▼▼▼
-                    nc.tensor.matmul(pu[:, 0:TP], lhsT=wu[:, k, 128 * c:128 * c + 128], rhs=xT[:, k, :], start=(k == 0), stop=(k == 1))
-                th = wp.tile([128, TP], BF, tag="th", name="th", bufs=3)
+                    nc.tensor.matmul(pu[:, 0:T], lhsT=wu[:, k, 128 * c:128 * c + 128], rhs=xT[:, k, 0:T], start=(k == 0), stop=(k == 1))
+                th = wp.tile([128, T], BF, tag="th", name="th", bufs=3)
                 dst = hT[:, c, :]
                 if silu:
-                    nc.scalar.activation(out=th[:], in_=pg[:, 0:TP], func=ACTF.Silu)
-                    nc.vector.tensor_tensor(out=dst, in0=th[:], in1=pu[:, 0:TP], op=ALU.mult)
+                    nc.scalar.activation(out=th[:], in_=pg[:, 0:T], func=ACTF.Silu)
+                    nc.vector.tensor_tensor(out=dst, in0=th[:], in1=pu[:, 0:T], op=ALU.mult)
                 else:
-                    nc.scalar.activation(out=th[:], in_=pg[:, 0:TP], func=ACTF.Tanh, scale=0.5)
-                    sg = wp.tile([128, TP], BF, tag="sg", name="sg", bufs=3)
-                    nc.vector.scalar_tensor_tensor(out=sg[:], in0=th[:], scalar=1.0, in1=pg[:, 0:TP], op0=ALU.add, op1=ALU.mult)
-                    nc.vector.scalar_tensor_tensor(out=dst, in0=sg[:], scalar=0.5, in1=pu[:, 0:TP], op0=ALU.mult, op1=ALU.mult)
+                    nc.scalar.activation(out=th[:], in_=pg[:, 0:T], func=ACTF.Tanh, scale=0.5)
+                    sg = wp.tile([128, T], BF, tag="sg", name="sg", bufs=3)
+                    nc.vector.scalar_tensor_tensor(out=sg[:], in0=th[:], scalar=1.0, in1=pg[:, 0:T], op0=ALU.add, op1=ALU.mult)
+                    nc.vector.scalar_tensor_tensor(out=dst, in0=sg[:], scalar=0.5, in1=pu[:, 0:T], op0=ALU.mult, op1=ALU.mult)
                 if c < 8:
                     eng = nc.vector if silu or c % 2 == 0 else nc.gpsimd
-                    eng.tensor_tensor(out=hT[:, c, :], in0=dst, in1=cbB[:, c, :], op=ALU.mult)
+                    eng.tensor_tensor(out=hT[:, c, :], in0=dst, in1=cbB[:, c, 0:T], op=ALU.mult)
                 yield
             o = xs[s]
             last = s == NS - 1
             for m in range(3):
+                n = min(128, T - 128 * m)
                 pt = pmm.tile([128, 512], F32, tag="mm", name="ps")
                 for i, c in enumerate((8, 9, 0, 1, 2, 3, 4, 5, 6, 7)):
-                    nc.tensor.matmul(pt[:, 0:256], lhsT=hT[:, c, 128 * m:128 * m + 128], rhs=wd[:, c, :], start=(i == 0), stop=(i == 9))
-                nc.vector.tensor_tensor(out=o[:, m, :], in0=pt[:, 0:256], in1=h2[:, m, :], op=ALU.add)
▲▲▲
▼▼▼
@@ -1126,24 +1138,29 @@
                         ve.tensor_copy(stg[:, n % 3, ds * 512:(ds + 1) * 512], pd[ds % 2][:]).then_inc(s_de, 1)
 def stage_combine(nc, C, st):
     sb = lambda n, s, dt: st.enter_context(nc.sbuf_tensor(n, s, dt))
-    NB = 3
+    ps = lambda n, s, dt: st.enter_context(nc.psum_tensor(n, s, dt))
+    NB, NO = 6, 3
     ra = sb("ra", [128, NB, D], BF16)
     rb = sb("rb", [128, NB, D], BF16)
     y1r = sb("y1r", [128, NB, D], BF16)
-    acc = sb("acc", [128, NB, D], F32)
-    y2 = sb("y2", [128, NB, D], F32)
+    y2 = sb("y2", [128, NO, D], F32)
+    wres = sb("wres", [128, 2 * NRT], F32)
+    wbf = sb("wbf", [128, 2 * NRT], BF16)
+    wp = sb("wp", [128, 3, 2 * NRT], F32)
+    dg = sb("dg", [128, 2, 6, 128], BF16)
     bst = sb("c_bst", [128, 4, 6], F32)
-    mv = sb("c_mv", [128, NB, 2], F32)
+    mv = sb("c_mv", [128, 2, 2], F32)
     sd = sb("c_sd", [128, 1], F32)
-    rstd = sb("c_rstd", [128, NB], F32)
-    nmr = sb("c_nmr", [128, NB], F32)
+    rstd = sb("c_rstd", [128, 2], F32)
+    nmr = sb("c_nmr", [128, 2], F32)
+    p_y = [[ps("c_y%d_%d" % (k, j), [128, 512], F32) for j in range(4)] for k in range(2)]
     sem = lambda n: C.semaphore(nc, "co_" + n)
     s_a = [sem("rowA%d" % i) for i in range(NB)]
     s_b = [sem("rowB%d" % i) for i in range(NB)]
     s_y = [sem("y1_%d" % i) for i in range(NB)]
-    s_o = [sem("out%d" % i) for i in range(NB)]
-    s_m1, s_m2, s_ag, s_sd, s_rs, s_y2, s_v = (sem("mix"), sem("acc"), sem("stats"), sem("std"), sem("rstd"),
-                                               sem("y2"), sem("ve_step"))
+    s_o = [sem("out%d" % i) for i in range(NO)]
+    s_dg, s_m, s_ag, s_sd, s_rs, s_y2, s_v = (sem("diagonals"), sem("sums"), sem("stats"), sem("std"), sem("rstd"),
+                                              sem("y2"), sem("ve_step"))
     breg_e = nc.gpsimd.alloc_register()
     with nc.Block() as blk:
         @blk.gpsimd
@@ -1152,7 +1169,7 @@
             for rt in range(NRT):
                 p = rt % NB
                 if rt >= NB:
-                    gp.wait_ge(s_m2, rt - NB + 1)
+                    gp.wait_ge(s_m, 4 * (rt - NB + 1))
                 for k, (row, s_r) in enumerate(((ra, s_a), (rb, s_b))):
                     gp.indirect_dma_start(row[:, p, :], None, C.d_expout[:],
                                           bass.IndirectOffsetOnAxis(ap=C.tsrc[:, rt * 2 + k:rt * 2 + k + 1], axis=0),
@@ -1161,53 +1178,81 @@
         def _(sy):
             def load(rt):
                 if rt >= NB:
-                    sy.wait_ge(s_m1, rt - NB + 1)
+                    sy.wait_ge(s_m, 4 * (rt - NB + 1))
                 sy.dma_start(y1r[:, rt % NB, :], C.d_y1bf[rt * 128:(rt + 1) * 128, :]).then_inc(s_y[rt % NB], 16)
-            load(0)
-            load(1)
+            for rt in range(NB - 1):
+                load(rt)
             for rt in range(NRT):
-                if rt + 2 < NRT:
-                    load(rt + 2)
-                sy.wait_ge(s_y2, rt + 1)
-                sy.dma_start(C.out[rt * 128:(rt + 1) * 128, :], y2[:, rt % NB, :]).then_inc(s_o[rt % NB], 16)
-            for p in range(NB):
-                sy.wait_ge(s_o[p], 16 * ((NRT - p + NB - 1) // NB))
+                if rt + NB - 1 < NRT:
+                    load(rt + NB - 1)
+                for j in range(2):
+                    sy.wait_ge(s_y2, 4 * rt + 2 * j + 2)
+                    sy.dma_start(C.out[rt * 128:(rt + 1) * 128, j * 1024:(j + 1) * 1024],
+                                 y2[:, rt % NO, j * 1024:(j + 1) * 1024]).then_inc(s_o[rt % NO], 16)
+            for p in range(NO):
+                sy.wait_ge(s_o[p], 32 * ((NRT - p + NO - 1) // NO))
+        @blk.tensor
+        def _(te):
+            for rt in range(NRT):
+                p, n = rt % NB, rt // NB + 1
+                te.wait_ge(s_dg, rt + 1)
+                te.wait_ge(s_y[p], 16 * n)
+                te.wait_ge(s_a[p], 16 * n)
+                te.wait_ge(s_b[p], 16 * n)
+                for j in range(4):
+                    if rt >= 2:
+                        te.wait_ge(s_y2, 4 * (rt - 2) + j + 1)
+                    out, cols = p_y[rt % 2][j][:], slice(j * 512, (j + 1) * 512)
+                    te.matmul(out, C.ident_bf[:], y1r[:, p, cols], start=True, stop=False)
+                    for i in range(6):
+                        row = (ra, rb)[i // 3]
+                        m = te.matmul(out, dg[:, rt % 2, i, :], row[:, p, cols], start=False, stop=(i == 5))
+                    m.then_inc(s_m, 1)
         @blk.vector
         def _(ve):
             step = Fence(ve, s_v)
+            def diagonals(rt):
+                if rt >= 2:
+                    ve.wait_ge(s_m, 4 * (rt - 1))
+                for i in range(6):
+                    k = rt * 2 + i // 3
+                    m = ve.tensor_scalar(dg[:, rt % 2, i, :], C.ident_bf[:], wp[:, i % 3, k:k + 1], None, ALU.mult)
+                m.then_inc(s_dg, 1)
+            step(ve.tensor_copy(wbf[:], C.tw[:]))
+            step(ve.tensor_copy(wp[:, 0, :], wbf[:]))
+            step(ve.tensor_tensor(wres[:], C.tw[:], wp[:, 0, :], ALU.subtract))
▲▲▲
*Problem*:
Gather each line of the records holding the string "None".

*Answer to this problem*:
                     gp.indirect_dma_start(row[:, p, :], None, C.d_expout[:],
+                    m = ve.tensor_scalar(dg[:, rt % 2, i, :], C.ident_bf[:], wp[:, i % 3, k:k + 1], None, ALU.mult)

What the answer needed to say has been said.